De stuurpen is een van de onderdelen aan je fiets waarmee je heel wat kan experimenteren om de juiste fietspositie te vinden. Maar hoe achterhaal je nu wat voor jou de goede lengte van de stuurpen is? Er zijn een aantal vuistregels die je in acht kan nemen.
Bij een koersfiets zijn er een aantal ‘vaste’ regels:
- Als je je handen op je shifters plaatst, een natuurlijke fietspositie aanneemt en naar je voorwiel kijkt, mag je de naaf van je voorwiel niet zien. Volgens deze regel moet de naaf verborgen zitten achter je stuur. Als je de naaf van je voorwiel voor je stuur ziet, dan is je stuurpen te kort. Zie je ze daarentegen achter je stuur, dan is je stuurpen te lang.
- Als je met je handen in de beugels van je racefiets stuur zit, moeten je ellebogen een hoek van 90 graden vormen. Je onderarmen moeten daarbij horizontaal zijn. Vormen je armen geen hoek van 90 graden?

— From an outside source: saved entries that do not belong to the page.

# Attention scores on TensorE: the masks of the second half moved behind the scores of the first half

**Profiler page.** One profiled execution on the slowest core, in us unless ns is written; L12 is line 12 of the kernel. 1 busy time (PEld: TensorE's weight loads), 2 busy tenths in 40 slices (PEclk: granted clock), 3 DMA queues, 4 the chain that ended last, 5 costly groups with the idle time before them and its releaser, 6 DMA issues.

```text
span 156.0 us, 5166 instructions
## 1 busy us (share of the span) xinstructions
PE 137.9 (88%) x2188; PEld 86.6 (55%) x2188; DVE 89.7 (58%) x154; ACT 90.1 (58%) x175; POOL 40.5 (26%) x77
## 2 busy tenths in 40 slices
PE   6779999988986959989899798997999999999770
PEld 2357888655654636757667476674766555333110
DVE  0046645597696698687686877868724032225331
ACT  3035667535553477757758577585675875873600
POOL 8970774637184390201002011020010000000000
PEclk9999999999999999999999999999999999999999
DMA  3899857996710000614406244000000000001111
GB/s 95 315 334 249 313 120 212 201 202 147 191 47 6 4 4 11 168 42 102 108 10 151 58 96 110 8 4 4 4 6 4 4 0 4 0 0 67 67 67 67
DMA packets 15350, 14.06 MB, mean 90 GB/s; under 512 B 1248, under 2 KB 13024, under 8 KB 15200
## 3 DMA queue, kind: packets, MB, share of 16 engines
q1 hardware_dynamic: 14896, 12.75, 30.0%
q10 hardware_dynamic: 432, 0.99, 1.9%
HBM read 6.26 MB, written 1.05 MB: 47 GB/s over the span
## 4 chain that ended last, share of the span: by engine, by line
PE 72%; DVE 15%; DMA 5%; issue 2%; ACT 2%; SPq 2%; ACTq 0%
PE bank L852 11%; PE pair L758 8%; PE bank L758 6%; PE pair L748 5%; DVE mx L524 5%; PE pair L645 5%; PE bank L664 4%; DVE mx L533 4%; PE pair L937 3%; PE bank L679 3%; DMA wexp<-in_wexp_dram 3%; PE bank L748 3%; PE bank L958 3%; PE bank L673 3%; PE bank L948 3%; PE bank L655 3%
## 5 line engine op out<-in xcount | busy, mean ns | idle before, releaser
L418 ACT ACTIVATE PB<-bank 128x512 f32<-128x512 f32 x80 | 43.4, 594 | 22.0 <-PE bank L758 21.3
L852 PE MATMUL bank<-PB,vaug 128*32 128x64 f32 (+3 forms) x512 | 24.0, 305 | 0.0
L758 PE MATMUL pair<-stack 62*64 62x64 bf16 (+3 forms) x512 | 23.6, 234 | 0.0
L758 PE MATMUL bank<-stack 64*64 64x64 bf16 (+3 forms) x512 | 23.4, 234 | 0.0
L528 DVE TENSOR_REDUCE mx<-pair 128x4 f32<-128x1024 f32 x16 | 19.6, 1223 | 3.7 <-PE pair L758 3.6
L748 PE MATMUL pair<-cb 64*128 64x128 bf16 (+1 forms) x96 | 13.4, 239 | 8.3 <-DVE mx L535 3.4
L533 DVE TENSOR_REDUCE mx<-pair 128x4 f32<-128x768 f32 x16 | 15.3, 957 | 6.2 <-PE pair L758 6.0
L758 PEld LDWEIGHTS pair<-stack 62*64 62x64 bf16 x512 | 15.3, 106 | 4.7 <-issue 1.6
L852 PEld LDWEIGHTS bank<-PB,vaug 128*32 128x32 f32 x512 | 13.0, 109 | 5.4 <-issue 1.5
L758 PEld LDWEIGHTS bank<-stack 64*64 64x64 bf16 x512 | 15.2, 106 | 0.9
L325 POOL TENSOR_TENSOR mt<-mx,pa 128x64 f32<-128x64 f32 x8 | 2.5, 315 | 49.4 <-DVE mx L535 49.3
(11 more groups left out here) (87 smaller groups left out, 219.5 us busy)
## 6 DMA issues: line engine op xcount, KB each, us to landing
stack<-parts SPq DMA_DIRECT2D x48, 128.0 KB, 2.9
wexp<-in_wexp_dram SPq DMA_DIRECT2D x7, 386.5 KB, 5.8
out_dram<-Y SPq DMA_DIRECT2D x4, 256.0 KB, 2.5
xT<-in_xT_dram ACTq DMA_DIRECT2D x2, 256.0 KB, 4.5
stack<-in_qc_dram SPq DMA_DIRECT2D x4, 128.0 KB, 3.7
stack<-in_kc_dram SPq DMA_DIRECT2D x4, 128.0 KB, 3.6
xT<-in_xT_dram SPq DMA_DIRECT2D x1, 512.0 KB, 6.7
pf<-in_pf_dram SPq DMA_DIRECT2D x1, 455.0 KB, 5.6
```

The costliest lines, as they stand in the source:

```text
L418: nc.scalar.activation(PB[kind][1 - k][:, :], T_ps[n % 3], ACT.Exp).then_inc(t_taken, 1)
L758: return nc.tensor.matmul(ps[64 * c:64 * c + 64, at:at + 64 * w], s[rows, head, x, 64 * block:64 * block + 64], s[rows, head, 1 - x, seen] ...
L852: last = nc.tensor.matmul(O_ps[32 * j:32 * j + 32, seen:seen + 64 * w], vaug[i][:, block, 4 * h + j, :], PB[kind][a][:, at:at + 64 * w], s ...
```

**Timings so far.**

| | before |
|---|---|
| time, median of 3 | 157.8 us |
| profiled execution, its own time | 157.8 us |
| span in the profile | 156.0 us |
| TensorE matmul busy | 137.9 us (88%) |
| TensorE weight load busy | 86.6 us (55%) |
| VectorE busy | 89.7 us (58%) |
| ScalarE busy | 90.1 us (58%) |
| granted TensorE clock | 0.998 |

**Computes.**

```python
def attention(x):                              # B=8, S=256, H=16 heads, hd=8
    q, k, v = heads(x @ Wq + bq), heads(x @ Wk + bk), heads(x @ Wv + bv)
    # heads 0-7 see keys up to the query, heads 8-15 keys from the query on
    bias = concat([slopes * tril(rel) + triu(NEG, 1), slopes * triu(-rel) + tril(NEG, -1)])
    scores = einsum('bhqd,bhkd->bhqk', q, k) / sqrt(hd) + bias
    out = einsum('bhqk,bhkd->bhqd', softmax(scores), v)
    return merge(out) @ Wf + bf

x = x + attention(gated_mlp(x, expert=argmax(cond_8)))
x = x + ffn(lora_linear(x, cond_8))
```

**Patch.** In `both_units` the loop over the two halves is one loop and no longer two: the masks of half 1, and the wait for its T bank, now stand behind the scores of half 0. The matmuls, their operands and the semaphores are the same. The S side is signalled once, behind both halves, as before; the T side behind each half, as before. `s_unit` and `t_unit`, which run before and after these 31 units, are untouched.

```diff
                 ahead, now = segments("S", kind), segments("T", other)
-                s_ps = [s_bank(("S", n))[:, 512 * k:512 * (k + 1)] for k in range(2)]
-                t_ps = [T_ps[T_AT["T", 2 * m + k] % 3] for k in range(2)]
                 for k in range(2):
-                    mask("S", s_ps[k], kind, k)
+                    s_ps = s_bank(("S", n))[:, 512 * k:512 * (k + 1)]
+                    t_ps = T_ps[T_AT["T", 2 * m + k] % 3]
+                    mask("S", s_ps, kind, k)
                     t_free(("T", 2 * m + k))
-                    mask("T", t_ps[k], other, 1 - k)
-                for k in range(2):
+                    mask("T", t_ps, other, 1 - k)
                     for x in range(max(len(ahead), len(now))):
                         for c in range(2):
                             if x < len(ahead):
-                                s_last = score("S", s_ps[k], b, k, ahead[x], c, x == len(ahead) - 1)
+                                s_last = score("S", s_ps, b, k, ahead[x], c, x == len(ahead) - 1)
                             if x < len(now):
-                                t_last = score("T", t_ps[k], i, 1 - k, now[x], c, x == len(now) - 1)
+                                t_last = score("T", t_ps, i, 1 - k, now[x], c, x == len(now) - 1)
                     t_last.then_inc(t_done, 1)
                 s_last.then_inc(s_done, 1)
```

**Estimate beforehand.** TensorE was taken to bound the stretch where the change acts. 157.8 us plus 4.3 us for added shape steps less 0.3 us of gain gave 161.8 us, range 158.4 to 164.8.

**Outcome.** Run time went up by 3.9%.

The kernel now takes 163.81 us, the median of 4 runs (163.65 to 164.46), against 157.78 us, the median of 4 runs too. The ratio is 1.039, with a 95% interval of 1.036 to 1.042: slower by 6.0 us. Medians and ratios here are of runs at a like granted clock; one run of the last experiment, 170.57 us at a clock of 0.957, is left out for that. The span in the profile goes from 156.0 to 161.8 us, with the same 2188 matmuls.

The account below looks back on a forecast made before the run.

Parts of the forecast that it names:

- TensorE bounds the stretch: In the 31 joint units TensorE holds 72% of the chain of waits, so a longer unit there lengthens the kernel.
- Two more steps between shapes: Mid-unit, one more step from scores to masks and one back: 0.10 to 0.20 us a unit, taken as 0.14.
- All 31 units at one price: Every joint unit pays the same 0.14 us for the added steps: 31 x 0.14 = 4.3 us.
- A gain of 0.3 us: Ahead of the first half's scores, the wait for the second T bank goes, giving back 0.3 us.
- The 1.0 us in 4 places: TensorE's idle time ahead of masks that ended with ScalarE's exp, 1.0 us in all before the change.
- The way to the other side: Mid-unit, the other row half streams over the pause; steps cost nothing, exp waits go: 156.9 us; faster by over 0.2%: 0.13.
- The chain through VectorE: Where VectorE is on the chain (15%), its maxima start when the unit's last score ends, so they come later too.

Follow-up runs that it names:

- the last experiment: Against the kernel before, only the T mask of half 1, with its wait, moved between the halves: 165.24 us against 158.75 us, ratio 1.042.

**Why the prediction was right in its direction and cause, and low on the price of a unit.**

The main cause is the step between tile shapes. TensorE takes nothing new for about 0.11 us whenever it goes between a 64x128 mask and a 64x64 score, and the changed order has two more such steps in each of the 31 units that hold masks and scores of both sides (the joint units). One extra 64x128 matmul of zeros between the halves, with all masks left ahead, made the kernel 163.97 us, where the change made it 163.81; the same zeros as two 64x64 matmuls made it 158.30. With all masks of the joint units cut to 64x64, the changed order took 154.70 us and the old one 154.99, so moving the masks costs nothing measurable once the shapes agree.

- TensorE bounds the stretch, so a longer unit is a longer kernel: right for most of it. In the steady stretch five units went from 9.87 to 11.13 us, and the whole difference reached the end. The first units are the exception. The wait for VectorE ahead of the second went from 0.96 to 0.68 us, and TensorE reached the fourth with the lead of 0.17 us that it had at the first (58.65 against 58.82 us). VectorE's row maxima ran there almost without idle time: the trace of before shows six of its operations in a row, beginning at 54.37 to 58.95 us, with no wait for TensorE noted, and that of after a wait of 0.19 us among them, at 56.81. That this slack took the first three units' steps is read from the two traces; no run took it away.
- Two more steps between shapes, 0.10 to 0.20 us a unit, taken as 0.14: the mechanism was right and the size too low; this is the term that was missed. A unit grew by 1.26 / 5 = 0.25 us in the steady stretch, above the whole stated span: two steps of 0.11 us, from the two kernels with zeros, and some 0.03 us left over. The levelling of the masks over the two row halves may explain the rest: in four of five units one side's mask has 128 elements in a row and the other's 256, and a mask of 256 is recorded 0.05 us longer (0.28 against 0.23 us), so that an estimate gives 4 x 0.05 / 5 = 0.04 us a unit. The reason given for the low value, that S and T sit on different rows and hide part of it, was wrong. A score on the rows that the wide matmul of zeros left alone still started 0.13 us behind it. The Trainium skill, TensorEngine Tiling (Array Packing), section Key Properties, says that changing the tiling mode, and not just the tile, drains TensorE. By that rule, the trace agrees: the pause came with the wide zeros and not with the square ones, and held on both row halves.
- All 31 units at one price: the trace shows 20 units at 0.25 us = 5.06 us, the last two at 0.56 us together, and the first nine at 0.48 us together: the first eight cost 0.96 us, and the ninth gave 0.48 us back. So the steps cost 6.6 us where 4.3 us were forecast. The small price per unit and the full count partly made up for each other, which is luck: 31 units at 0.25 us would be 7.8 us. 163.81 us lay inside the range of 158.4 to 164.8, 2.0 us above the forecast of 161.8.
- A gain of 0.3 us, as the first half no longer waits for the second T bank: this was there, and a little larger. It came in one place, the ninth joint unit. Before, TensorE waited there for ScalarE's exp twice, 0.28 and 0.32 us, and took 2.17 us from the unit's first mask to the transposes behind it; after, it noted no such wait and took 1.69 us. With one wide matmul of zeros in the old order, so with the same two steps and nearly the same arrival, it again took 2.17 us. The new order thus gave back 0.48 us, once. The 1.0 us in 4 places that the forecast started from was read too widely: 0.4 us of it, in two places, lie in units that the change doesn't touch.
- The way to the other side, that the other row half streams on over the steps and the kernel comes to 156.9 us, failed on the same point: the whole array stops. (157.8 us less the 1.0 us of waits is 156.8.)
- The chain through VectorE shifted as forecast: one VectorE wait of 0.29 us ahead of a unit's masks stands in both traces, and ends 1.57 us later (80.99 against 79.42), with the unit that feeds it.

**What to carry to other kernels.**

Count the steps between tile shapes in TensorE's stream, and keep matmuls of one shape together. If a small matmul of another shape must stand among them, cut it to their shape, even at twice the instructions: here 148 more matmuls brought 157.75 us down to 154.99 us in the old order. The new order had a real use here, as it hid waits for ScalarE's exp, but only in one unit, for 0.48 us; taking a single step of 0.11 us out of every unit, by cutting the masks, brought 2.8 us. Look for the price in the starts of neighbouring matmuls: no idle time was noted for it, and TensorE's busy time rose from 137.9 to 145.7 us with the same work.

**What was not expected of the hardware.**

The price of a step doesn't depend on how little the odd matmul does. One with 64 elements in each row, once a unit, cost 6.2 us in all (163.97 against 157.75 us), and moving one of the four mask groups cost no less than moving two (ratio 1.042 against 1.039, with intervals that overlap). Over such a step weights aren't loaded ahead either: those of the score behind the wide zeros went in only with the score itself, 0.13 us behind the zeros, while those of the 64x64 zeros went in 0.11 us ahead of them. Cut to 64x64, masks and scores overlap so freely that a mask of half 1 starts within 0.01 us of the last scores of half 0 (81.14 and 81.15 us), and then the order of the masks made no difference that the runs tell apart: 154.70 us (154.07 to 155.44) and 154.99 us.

Dan is je stuurpen te lang of te kort.
- Een andere truc om te weten te komen of je stuurpen te lang of te kort is, is door je elleboog tegen je zadelpunt te plaatsen en je vingers te strekken. In een ideaal scenario komt de tip van je middelvinger aan de helft van je stuurpen.
Bij mountainbikes gelden deze regels minder strikt. Daar gaat het vooral om het gevoel. Een langere stuurpen geeft je meer stabiliteit, maar stuurt ook wat trager. Een kortere stuurpen op je mountainbike zorgt ervoor dat je sneller en agressiever kan insturen, maar op technische passages ligt de foutenmarge ook lager. Wie nog maar net begint met mountainbiken, kan in het begin dus beter voor een wat langere stuurpen kiezen.
Lukt het maar niet om de juiste lengte voor je stuurpen te vinden? Dan ga je best even langs bij een bikefitter. Door jezelf te laten uitmeten, kan je makkelijk de juiste lengte voor je stuurpen achterhalen.